Extracted entries: Begin
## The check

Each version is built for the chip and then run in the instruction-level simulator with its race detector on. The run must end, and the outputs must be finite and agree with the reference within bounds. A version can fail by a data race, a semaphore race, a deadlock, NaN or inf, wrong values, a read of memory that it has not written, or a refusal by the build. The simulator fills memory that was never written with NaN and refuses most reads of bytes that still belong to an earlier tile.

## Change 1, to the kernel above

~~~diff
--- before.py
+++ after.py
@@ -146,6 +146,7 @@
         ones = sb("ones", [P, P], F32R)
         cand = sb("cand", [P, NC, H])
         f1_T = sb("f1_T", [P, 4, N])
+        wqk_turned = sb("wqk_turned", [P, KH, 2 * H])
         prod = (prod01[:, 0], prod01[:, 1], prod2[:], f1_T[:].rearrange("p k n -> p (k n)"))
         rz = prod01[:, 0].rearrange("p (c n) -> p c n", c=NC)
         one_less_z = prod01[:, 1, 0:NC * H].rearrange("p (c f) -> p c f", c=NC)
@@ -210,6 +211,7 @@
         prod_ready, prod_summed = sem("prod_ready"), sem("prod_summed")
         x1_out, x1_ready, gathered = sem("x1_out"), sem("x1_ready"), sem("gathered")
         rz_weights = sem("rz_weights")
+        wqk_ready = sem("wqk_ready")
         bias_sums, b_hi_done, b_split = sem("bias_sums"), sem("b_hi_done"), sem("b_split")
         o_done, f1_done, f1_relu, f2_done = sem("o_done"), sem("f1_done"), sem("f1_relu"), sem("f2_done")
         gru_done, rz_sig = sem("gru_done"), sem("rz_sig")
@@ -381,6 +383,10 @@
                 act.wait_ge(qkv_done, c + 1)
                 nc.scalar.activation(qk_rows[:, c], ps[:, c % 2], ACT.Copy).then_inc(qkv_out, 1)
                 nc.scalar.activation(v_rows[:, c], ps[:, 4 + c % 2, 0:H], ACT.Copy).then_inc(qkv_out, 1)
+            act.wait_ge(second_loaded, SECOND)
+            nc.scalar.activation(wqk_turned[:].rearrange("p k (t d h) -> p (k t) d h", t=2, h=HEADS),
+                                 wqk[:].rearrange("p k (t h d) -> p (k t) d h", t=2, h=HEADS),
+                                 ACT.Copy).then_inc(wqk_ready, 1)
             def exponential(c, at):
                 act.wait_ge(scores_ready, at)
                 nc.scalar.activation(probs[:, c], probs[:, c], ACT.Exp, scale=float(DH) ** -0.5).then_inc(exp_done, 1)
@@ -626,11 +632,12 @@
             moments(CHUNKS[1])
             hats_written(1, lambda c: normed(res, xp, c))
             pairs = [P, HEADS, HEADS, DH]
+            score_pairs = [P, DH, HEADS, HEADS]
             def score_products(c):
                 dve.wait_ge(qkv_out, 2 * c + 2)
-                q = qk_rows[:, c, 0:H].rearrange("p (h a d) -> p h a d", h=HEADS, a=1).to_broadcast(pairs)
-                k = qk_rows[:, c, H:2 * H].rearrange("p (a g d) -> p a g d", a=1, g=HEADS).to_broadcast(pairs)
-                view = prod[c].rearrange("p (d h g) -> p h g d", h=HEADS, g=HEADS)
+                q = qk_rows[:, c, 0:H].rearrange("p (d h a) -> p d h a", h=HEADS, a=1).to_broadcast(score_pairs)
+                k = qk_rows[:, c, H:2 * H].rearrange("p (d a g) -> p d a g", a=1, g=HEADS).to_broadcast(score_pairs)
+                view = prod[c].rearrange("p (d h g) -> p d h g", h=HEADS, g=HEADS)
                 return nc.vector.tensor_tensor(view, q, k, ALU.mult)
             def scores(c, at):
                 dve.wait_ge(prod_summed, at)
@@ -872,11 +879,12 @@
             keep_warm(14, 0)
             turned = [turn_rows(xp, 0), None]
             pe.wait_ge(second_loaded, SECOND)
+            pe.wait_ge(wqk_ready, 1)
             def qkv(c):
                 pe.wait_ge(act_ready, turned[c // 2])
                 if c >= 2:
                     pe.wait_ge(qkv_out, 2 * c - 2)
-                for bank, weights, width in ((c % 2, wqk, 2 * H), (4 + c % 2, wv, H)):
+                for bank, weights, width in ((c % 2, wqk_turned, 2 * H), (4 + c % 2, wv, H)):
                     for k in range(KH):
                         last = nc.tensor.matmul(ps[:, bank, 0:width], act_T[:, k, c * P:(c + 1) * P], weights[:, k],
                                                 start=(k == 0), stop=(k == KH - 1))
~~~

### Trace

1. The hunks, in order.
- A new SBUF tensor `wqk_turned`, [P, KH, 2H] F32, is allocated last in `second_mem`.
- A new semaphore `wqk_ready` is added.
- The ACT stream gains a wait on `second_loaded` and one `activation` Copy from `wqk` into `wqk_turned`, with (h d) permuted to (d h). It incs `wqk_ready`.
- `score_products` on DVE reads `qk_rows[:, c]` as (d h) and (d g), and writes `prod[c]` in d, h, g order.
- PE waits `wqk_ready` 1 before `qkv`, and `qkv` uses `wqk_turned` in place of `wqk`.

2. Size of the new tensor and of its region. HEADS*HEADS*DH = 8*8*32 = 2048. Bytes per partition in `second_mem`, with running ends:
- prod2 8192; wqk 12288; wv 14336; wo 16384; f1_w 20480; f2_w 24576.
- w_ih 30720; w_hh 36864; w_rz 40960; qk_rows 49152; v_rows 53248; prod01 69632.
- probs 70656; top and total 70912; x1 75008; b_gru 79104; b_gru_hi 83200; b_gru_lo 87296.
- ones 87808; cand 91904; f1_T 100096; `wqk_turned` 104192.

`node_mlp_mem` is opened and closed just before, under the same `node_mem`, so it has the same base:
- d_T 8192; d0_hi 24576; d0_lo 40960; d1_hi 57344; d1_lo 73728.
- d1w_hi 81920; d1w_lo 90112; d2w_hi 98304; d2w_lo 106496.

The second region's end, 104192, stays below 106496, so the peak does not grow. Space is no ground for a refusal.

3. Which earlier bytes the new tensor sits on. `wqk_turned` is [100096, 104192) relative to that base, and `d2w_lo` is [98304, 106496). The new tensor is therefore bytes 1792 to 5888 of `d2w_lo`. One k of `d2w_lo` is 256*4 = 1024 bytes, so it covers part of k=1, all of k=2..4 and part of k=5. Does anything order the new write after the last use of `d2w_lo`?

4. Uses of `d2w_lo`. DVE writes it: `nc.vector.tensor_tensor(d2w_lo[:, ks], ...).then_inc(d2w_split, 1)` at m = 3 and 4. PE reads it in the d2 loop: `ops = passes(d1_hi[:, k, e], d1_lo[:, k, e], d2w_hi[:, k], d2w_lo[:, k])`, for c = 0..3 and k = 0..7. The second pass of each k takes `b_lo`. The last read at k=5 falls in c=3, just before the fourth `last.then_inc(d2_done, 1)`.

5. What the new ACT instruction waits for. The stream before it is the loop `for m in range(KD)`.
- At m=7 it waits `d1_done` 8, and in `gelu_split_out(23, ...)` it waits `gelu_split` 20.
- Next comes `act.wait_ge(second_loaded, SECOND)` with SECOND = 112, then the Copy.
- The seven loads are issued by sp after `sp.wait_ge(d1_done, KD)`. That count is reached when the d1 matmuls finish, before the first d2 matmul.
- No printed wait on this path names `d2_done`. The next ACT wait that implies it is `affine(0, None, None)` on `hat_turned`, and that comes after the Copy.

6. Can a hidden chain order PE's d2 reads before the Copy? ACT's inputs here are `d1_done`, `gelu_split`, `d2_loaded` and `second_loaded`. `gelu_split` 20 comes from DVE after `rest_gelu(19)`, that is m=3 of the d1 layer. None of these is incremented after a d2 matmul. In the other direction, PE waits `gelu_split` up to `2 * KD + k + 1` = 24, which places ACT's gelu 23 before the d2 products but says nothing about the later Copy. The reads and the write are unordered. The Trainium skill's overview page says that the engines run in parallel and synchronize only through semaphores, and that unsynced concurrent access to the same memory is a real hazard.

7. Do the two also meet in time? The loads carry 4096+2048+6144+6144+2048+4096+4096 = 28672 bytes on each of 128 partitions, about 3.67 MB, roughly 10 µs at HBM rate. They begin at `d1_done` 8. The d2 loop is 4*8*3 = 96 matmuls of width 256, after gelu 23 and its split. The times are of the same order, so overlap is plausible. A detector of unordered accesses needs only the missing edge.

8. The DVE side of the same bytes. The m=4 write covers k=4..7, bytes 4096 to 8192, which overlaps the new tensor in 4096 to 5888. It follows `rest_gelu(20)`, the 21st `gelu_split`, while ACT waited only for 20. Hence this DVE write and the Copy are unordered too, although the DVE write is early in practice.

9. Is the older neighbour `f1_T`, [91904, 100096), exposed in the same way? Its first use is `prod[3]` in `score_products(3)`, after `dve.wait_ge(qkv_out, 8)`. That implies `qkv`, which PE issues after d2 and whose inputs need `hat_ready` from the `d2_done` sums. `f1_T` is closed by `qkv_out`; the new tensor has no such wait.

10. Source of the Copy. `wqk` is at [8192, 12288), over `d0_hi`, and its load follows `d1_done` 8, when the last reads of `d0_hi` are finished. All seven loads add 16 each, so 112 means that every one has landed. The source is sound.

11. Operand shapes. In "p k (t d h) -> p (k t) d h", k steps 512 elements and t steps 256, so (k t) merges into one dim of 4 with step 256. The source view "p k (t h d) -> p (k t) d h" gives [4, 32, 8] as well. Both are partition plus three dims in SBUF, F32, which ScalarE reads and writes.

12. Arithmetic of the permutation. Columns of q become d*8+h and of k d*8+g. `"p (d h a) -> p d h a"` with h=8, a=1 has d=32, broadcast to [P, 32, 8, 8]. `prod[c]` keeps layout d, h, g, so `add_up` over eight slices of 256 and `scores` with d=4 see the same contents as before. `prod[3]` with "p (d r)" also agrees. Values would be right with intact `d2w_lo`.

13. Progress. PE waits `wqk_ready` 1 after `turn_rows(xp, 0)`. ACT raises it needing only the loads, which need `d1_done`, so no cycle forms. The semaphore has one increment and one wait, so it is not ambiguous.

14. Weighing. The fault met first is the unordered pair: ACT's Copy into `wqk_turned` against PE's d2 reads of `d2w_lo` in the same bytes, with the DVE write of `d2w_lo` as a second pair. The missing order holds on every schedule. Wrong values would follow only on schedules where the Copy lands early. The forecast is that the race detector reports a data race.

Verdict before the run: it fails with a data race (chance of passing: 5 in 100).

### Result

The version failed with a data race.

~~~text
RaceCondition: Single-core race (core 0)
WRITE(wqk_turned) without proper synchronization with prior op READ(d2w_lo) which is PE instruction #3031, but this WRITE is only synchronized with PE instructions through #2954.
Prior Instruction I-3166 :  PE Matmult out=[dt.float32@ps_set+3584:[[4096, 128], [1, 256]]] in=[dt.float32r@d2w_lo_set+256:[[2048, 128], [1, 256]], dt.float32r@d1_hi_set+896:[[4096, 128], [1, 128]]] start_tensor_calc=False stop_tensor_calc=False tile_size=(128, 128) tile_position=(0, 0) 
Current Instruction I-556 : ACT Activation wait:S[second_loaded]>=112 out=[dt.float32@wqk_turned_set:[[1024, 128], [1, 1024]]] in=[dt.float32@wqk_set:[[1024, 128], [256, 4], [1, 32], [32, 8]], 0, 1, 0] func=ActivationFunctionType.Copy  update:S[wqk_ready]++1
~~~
Extracted entries: End
→ **What needs to be done**
Count how many lines in the entries hold "loop" and reply with that number alone.

→ **Answer to the exercise**
3